I haven't seen tidyr, I will have to check it out!

@dhaine I completely agree with you. It's not helpful for novices to compare to other languages (unless they come from a Comp Sci background), but we also shouldn't be advocating any one language as the be-all and end-all solution.

@gavinsimpson stringsAsFactors is a doubled edged sword, its good for making sure categorical data is handled correctly, but I've been bitten a number of times in the past where its clobbered my id column (where row.names=1 hasn't automatically worked), and has caused problems downstream when merging data frames, or making conclusions about which variables are significant.

On giving motivating examples, I believe @gvwilson 's intention was to have the pitches to be quite short, ~3 mins each. See pitch.html for the swcarpentry pitch, its quite short, so I'm not sure how much room there is for a motivating example.

gavinsimpson commented 10 years ago

@sritchie73 as a pitch, you aren't going to need to explain what each line of code does, you just need to explain the general steps (KDE in line 1, bootstrap on lines 4-7, CI on line 8, rest plotting in the above example), point to the efficiency of the small amount of code needed to do this and point to the result.
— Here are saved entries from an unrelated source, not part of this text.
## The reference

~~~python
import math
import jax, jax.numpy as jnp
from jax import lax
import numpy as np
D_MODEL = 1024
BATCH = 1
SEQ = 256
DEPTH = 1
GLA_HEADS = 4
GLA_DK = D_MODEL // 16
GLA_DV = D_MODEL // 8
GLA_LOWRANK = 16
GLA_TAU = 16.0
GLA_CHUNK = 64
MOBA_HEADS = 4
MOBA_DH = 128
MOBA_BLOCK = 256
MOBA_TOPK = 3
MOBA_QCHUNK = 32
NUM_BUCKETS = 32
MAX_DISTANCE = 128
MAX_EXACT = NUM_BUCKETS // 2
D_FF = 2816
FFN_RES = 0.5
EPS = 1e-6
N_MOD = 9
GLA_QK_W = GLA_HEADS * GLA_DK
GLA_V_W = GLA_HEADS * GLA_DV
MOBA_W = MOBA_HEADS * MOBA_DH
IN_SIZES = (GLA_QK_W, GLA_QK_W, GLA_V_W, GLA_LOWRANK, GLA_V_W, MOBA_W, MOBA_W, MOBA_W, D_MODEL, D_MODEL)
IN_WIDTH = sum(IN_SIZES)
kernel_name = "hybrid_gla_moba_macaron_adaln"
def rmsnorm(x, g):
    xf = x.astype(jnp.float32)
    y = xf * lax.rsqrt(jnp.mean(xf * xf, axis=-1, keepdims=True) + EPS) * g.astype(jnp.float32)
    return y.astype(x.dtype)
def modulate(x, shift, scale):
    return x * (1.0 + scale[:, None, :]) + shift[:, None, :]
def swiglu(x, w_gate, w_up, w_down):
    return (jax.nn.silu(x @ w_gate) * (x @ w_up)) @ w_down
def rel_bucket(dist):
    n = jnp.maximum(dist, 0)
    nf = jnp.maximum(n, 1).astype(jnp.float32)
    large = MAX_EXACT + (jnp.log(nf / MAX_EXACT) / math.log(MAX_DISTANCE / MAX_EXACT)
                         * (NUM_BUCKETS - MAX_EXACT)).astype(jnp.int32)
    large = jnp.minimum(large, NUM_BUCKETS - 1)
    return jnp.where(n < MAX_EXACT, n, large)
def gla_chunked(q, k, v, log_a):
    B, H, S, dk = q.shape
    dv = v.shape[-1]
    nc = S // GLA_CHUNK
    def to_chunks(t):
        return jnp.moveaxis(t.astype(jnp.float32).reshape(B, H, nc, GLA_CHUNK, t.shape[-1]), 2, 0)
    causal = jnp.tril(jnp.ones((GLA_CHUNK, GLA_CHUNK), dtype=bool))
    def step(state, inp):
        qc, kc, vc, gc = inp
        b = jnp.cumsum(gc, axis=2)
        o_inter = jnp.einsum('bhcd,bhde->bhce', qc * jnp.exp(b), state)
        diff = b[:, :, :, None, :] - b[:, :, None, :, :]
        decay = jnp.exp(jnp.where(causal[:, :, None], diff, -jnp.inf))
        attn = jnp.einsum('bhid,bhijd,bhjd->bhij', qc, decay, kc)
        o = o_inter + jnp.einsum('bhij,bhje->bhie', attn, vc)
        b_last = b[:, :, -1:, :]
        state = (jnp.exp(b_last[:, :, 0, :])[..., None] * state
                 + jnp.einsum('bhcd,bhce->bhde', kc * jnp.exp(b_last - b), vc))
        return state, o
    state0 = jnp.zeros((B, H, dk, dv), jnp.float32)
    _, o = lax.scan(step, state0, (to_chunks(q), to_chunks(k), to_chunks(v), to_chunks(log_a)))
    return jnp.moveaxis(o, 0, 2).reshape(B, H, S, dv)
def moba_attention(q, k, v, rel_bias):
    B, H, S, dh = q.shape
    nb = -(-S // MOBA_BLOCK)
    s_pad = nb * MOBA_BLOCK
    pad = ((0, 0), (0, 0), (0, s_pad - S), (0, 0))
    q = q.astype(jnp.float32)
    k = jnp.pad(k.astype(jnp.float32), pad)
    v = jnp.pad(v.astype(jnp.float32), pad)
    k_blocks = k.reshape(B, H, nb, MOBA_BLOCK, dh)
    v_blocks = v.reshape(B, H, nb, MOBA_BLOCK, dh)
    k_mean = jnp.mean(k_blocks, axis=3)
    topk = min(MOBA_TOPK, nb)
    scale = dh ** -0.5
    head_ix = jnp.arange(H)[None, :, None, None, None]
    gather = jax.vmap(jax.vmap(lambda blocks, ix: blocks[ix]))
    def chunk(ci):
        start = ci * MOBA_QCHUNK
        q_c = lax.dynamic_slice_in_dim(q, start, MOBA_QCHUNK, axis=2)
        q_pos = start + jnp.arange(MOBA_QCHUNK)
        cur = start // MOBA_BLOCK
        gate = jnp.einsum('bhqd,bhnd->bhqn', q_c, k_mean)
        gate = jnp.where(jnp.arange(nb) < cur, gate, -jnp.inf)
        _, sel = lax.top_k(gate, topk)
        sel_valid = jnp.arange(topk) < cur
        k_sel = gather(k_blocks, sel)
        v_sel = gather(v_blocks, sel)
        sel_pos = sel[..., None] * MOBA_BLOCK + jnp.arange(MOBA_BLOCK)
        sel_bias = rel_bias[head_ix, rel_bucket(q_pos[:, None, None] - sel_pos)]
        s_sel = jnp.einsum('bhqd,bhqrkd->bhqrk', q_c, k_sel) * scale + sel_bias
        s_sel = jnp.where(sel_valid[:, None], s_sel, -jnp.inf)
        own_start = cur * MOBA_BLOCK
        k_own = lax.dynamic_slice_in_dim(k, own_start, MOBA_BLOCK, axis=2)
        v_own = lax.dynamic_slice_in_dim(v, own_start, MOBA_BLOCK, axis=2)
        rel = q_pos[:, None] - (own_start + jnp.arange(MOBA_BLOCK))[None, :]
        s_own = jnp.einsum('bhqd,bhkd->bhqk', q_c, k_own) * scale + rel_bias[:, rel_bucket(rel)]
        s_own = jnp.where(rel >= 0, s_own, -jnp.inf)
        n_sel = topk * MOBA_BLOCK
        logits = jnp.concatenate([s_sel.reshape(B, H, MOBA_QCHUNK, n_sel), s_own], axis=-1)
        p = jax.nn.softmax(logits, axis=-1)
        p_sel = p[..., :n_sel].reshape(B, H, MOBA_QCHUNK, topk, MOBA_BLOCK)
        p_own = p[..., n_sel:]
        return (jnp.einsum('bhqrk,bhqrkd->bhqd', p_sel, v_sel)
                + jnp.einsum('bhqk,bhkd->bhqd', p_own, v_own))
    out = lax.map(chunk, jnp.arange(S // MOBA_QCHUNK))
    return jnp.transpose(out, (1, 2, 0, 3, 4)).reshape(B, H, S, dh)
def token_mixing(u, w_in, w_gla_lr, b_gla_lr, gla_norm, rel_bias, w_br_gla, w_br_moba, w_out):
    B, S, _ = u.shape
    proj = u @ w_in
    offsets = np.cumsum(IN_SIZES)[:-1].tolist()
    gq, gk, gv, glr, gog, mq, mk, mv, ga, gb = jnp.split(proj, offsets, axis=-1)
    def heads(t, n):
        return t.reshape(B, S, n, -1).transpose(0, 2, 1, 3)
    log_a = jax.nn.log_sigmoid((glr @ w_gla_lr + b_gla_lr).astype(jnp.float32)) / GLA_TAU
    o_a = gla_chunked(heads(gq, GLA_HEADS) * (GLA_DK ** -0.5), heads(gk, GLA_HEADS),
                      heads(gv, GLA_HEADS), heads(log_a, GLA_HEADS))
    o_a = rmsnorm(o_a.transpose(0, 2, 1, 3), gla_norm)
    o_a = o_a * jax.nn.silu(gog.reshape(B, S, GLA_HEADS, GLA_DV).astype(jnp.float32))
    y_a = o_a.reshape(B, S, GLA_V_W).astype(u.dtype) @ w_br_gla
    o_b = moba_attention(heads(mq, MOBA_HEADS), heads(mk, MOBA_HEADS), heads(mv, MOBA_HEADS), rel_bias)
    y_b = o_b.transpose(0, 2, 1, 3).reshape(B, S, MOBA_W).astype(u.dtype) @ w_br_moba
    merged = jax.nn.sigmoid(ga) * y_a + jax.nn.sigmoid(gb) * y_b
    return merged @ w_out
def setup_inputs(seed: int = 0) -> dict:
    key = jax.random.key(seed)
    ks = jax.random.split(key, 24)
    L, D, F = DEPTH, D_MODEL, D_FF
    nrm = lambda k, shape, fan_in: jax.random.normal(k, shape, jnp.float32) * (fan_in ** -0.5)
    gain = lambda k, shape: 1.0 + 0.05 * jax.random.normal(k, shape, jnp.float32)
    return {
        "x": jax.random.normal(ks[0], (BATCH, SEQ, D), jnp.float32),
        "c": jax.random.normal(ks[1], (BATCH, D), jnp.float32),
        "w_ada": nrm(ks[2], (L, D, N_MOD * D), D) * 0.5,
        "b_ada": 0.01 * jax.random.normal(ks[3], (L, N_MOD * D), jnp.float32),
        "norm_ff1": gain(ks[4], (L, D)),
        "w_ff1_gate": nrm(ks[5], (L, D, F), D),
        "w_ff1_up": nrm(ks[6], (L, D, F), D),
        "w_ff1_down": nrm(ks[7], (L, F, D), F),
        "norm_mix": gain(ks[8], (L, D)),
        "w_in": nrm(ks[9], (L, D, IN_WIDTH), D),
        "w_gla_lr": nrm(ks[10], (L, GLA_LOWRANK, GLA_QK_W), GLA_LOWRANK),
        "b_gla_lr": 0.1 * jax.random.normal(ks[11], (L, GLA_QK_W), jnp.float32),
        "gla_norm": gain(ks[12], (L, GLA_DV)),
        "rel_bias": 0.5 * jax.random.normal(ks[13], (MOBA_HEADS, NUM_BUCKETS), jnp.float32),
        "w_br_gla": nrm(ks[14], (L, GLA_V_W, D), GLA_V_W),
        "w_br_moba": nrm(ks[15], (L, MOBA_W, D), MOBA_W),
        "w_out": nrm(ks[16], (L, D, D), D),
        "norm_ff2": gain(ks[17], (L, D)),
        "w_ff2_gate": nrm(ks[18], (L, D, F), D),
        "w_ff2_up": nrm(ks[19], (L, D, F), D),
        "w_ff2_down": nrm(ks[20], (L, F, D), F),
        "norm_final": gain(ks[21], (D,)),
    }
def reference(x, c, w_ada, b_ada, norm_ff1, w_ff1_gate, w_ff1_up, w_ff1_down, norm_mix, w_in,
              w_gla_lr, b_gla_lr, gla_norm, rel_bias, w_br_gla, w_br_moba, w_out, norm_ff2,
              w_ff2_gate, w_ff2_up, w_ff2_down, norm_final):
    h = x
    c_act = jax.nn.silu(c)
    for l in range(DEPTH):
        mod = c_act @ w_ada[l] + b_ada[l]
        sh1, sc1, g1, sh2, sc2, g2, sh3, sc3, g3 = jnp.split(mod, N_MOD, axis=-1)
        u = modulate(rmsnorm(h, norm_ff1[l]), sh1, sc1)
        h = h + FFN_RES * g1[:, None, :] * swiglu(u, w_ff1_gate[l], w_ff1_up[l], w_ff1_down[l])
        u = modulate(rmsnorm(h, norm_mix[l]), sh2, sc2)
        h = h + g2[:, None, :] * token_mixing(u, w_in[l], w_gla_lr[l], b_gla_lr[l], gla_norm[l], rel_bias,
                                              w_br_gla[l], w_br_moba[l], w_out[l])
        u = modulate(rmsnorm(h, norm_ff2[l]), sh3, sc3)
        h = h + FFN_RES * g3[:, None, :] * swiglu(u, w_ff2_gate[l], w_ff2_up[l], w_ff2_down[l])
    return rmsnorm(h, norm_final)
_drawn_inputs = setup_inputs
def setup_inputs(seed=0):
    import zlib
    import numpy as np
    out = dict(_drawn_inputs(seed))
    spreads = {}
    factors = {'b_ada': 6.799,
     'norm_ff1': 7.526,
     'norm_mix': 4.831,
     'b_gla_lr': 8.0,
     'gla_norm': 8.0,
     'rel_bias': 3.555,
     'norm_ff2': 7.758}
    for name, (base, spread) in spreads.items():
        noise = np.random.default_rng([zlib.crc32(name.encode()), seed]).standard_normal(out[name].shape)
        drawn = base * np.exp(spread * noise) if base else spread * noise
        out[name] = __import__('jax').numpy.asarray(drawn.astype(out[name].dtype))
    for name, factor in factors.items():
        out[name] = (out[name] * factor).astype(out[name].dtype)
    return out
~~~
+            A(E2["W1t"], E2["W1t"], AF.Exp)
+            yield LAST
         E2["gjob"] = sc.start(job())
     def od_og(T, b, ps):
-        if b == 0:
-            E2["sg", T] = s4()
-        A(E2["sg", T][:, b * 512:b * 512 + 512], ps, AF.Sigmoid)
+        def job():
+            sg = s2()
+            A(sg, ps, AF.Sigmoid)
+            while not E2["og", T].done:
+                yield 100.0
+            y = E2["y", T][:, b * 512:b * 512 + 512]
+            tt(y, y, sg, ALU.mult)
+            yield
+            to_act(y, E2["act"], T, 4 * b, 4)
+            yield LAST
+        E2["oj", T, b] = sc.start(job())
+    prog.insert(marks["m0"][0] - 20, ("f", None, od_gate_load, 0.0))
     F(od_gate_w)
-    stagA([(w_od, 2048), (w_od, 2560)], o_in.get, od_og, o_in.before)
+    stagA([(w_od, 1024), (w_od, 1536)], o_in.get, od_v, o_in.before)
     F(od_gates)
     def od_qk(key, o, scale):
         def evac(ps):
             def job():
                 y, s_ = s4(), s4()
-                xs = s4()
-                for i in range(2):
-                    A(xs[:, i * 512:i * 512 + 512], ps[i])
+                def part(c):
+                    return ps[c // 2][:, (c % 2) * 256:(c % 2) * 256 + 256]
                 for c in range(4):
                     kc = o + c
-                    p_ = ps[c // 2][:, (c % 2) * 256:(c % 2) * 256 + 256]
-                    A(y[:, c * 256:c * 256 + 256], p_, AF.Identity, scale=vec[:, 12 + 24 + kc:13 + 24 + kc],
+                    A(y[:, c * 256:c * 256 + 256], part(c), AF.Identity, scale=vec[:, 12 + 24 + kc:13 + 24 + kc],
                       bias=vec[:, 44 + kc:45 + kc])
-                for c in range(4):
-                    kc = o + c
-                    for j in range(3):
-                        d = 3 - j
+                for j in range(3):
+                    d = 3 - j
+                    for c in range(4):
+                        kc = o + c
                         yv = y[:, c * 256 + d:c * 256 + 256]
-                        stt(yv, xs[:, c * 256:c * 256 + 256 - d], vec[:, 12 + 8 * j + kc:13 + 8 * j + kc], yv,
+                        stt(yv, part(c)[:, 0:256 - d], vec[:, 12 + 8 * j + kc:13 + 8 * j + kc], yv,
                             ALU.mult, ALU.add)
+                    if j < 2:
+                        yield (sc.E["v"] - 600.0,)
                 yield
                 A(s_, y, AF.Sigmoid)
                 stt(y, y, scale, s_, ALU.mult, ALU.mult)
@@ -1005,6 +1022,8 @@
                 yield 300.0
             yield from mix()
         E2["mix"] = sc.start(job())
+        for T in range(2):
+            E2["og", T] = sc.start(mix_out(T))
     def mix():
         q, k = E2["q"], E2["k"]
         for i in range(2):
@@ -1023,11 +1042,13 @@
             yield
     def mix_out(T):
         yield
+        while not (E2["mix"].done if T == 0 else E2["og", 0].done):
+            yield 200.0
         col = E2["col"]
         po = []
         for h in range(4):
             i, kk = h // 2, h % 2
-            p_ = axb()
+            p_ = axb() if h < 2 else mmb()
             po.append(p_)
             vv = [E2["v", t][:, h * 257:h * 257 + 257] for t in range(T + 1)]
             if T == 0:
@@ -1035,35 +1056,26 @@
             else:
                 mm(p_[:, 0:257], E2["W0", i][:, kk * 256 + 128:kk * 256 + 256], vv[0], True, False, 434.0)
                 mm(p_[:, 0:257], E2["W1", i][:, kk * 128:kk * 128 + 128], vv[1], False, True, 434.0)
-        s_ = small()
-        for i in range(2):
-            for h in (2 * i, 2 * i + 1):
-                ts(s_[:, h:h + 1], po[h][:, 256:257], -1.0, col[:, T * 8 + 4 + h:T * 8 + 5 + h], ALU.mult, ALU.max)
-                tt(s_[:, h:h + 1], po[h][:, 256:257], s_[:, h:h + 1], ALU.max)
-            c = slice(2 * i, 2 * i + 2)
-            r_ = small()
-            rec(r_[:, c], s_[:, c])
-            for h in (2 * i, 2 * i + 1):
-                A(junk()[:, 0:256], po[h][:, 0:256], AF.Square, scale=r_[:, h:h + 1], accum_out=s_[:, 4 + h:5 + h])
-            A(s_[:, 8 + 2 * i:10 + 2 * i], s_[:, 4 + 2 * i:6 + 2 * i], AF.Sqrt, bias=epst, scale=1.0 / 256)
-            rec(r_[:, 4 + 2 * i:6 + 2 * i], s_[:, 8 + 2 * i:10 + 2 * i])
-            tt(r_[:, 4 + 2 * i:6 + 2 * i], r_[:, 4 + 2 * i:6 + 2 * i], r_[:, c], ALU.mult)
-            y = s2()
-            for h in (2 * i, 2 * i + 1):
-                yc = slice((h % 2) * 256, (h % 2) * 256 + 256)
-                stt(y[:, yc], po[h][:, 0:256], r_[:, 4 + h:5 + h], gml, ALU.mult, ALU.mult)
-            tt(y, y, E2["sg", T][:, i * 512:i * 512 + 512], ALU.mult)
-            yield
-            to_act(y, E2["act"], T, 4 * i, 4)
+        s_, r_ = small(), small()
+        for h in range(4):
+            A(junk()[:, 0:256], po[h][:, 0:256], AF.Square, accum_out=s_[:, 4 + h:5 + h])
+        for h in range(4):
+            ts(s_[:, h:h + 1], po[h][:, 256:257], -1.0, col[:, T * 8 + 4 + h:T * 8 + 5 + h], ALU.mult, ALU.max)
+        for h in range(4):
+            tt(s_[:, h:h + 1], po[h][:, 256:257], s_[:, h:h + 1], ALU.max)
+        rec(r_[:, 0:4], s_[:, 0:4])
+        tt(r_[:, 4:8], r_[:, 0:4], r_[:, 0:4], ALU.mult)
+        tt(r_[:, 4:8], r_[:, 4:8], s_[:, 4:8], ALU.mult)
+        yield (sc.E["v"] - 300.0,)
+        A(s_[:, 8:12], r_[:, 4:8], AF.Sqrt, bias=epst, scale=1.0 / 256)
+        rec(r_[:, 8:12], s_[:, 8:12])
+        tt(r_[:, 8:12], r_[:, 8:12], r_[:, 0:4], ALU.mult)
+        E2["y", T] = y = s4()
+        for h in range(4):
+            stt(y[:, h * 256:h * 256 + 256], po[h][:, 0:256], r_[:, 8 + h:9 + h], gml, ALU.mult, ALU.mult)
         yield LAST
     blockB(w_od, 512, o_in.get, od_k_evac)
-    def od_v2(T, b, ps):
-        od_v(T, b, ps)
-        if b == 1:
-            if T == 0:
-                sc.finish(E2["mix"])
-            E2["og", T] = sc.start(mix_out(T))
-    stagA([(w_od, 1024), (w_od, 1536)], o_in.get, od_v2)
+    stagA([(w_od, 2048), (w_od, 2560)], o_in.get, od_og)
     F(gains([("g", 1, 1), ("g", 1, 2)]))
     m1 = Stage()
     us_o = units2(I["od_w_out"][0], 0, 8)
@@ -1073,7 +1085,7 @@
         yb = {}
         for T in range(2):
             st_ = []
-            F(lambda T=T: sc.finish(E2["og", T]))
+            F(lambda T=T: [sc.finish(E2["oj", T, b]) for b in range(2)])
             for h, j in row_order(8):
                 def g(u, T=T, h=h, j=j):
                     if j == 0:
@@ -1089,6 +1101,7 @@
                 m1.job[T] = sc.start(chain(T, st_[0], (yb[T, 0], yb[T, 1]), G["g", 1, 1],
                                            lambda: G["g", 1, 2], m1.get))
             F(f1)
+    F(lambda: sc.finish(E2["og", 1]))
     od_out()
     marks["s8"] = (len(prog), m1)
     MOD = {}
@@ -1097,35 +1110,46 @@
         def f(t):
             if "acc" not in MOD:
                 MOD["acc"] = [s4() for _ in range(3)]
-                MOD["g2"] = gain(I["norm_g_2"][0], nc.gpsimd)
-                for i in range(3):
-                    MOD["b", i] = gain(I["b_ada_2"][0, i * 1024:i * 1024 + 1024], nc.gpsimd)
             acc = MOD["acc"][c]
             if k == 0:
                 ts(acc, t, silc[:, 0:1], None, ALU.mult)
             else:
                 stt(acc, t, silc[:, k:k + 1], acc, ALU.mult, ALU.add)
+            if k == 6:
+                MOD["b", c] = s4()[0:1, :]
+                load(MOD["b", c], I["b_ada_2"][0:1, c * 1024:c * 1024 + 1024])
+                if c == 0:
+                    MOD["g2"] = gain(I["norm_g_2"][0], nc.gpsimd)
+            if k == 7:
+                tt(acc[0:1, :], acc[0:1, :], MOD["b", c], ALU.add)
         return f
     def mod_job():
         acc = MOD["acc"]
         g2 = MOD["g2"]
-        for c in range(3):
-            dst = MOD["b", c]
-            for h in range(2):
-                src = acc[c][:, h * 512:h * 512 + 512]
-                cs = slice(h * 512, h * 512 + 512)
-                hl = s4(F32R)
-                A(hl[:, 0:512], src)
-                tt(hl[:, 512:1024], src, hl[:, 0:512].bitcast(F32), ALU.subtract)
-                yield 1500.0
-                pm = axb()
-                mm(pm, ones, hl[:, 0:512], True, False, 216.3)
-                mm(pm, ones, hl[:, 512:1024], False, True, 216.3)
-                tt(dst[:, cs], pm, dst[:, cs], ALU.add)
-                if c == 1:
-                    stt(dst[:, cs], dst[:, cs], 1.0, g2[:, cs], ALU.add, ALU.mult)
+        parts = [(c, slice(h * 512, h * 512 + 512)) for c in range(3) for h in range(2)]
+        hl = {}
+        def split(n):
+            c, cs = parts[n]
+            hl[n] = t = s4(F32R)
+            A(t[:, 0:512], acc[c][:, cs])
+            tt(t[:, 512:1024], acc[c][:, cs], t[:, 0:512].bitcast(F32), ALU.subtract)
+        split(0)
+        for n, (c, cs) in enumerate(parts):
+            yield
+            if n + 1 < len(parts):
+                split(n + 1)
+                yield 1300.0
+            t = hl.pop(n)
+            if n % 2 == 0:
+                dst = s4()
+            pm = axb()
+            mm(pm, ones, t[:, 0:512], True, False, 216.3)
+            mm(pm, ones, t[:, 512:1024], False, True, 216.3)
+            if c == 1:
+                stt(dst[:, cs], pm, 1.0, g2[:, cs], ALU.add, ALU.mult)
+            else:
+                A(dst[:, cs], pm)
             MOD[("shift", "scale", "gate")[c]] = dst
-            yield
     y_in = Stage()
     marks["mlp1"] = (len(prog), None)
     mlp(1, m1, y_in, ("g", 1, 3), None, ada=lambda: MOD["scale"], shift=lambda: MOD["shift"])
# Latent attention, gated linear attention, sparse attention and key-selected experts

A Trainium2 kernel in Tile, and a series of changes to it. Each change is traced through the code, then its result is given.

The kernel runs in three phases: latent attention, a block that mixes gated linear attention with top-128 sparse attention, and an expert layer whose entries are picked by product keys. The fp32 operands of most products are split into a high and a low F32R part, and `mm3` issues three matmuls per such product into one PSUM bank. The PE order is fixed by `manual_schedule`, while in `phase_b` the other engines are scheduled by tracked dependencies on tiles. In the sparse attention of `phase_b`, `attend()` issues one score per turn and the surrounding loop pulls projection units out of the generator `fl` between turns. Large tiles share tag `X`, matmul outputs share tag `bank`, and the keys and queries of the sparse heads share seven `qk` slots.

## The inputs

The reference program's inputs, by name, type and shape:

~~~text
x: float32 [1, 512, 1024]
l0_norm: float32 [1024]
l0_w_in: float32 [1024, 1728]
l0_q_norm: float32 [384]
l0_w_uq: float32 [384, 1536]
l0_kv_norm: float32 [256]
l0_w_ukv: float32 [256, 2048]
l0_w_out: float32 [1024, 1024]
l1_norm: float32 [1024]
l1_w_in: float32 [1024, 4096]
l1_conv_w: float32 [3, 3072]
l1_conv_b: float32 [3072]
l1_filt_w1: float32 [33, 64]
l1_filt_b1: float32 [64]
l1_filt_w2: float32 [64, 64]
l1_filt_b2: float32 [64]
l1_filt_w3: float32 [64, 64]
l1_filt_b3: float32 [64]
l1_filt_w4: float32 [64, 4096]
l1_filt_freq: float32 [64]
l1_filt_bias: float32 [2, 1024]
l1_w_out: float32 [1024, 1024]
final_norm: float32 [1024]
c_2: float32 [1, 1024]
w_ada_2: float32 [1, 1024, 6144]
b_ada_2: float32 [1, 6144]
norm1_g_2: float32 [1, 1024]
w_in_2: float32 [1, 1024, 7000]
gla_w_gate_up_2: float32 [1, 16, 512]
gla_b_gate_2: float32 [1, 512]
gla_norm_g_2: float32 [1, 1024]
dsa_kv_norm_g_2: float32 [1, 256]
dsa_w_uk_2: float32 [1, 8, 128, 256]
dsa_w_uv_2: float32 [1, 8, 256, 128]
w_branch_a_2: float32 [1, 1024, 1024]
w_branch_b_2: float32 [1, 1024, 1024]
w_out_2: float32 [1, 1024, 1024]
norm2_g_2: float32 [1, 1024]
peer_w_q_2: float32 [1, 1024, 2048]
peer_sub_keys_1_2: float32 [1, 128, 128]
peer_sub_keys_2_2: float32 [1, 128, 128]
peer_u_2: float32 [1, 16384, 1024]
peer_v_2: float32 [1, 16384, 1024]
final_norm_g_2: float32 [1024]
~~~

We don't even need to have just one example but perhaps a few to choose from or insert your own favorite.

The pitch needs to be more than trust me on these things language x is great because it will save you time / allow you to do x, y, & z once you've invested a bit of time learning. At least that's been my experience.

My point re stringsAsFactors is that your personal experience with this shouldn't colour the presentation. If you mention it at all you need to indicate the utility of the default and point out the negative that it might result in data being stored in factor rather than character formats. To be honest, if you don't have time to include a great motivating example why are we even discussing a minor gotcha that is quick to work around in the pitch? There are far more important negative sides to R like relative slow speed, inconsistent function and argument naming in the base language and functionality, etc.

Re your reply to @dhaine I agree that knowing about a range of languages is helpful, right tool for the job and all, but that doesn't mean R isn't an easy or useful language for data manipulation/processing. This isn't a negative against R, it isn't bad at data processing.

ramnathv commented 10 years ago

My 2 cents on the motivating example idea. I strongly concur with @gavinsimpson that to gain people's trust, it is best to walk the talk and show them how a few lines of code could do something for them, that would typically take many lines of code in other languages. Having a carefully curated list of examples will allow instructors to pick the one most relevant to their audience.

gvwilson commented 9 years ago

@jdblischak @dhaine Please merge if you think this is close enough.

jdblischak commented 9 years ago

My understanding is that this content is being merged into #628.